Tuesday, May 22, 2012

Temptation

From Luke 4 - Christ's temptation

Satan sought a showdown with Christ.  Challenged him to PROVE himself.  Satan approached him at a time and area of vulnerability,  40 day fast and  very hungry.

        i.e. You may query in your mind  "You say God loves you?"
        when you've been crying out to Him  regarding some need or
        personal hurt,  where there seems to be no answer. 

That thought is not your own although it seems like it. 

How to respond?  I've found the only way is to deliberately remember the word of God and to quote it, speak it. To give God praise for his promises of love.  For this reason it's good to seek out scripture that speaks of who God is and what he's done and memorize it.  One doesn't often have a Bible handy when such thoughts come.  If you don't know a verse remind yourself actively that he gave his life for your salvation and that he has all of life, and your life, in his care.

Don't enter the arena to fight such thoughts.  That is Satan's turf.  Christ could have felt spiritually strong here, from his close and unencumbered commune with his Father, but he didn't enter the arena Satan chose for him.  He chose his own arena, God's word.

Satan left that attack with Jesus, but didn't leave the field.  He came at the attack from a different slant. This one was a challenge to take an easy out offered by Satan.  To not have to die.  It offered quick returns, instant gratification, power, wealth success and adulation, and offered to have no pain.   

That may not be our own "Hot Button".  But we have them in smaller ways:

A little spot of theft.  i.e. software
A little toying with a spot of mental infidelity
A bitty malicious gossip
A little TV watching that flouts God's stated righteousness.

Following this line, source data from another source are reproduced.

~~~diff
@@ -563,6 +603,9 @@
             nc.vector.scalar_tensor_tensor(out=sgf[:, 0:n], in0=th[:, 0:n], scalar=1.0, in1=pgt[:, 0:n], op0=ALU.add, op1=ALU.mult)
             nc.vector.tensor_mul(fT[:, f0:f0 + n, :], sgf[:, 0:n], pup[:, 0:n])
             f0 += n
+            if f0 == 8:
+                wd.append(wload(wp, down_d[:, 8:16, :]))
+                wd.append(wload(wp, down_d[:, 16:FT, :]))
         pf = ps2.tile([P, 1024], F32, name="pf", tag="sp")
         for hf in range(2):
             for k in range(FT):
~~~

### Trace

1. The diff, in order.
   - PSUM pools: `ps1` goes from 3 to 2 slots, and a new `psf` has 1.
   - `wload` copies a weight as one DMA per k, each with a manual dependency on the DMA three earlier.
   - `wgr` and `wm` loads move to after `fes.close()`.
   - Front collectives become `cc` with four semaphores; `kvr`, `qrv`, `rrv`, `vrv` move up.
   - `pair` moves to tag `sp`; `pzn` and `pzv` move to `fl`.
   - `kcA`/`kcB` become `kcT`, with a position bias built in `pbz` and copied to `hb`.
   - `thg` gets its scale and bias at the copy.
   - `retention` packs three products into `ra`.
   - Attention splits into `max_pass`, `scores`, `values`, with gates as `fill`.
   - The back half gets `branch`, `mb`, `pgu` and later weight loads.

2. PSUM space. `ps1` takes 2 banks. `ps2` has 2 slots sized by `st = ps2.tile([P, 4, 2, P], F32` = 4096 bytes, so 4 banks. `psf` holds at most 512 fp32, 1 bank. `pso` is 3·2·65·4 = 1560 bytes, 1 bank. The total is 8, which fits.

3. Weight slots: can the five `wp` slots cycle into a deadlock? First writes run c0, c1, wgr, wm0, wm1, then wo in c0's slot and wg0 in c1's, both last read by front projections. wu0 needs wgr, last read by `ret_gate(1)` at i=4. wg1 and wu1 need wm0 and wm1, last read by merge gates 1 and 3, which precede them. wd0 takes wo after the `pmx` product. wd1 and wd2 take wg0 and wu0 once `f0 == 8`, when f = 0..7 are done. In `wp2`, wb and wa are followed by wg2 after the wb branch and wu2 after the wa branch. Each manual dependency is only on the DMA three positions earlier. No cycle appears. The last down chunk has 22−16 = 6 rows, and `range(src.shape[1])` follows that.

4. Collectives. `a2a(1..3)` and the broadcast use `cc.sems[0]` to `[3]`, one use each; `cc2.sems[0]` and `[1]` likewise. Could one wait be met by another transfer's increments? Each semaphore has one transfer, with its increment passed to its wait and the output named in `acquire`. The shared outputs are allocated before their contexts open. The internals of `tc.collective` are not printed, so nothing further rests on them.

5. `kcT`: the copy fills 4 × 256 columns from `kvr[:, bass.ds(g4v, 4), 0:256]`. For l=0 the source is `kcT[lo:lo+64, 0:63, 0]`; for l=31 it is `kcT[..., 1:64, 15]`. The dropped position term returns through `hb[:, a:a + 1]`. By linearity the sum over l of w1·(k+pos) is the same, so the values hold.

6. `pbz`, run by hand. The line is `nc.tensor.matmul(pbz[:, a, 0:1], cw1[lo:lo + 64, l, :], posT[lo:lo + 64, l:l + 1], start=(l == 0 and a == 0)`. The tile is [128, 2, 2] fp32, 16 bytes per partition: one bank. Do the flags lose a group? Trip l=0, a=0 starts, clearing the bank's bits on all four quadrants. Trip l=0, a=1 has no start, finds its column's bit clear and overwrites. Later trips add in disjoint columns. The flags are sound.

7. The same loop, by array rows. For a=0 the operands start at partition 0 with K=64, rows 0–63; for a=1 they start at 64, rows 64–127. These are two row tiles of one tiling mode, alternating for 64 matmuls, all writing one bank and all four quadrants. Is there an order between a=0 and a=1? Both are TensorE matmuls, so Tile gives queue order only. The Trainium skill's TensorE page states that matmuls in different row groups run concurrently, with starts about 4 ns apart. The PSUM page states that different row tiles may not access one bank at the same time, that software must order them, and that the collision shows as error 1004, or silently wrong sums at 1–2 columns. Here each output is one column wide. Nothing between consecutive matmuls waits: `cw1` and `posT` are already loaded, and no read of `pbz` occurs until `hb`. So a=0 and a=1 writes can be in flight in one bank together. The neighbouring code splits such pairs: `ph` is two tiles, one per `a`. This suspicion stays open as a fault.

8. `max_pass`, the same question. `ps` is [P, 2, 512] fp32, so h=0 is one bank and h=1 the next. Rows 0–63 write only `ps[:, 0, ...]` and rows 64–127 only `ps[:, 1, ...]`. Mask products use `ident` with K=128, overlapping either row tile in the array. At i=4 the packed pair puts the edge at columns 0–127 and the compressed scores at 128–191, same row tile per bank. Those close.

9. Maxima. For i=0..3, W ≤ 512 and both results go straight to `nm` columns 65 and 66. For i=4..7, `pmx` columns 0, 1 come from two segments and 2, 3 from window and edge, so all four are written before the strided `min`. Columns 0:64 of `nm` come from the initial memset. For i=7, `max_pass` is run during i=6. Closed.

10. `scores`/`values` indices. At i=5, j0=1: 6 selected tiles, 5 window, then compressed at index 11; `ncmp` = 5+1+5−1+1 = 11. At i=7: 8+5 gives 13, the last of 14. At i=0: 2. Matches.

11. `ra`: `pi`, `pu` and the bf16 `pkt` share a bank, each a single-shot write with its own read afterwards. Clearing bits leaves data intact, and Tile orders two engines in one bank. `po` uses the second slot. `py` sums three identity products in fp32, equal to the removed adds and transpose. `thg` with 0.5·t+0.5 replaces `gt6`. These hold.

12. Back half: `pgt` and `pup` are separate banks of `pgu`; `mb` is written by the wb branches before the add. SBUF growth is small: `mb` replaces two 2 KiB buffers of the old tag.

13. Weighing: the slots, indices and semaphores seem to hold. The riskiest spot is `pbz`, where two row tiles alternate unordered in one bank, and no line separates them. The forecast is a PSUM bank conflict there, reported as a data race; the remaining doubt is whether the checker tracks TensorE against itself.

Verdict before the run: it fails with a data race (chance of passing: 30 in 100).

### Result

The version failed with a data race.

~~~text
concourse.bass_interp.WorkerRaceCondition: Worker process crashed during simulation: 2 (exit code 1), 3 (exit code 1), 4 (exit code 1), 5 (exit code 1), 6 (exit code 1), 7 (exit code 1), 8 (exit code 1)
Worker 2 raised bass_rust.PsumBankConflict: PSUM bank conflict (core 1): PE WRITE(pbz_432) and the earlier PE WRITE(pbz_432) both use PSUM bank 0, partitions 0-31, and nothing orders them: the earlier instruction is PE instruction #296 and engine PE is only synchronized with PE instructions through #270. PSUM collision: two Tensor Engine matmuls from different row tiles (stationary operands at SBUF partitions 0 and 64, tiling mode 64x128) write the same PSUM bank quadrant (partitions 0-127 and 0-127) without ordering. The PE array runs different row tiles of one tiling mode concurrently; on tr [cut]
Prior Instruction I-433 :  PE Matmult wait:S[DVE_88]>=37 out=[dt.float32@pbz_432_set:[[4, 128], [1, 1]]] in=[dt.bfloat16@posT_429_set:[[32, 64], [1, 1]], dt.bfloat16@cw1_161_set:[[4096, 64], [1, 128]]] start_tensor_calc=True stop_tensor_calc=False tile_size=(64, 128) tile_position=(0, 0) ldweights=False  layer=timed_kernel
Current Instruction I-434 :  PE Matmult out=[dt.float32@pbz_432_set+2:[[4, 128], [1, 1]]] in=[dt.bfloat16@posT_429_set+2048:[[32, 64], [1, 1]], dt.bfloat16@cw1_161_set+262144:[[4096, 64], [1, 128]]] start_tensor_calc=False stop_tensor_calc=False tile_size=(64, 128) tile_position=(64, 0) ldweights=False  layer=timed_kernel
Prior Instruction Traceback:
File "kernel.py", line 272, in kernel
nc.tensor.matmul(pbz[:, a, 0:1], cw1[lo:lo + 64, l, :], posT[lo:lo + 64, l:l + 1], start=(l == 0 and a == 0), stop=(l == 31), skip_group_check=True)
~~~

All of which originate with our own desires not entrusted to God.  A feeling nobody will know, nobody sees, nobody cares. 

Christ again spoke the Word of his Father, nailing the real result.  In Satan he would not be free, he would have traded masters and this master wishes to destroy all good.

Satan changed tactics a bit.  He used the very words of God, seeking to make the action appear to  be  God's very will.

Satan tempts us often to test God's validity.  Not seeking God himself, but seeking for our will to be given to us by God.  Failing to judge the request in light of God's holiness and the righteousness of our desire.  We need to be aware that though we have our own lot of  dumb thoughts, we also have an enemy who plants thoughts in our minds.  And whether ours or his, the only answer is to run to God, fall on our knees and worship Him and seek His ways.

And there is not a temptation that will ever come to you that Christ himself did not face.  He chose the Father's way, and he died so you have  the choice in your days.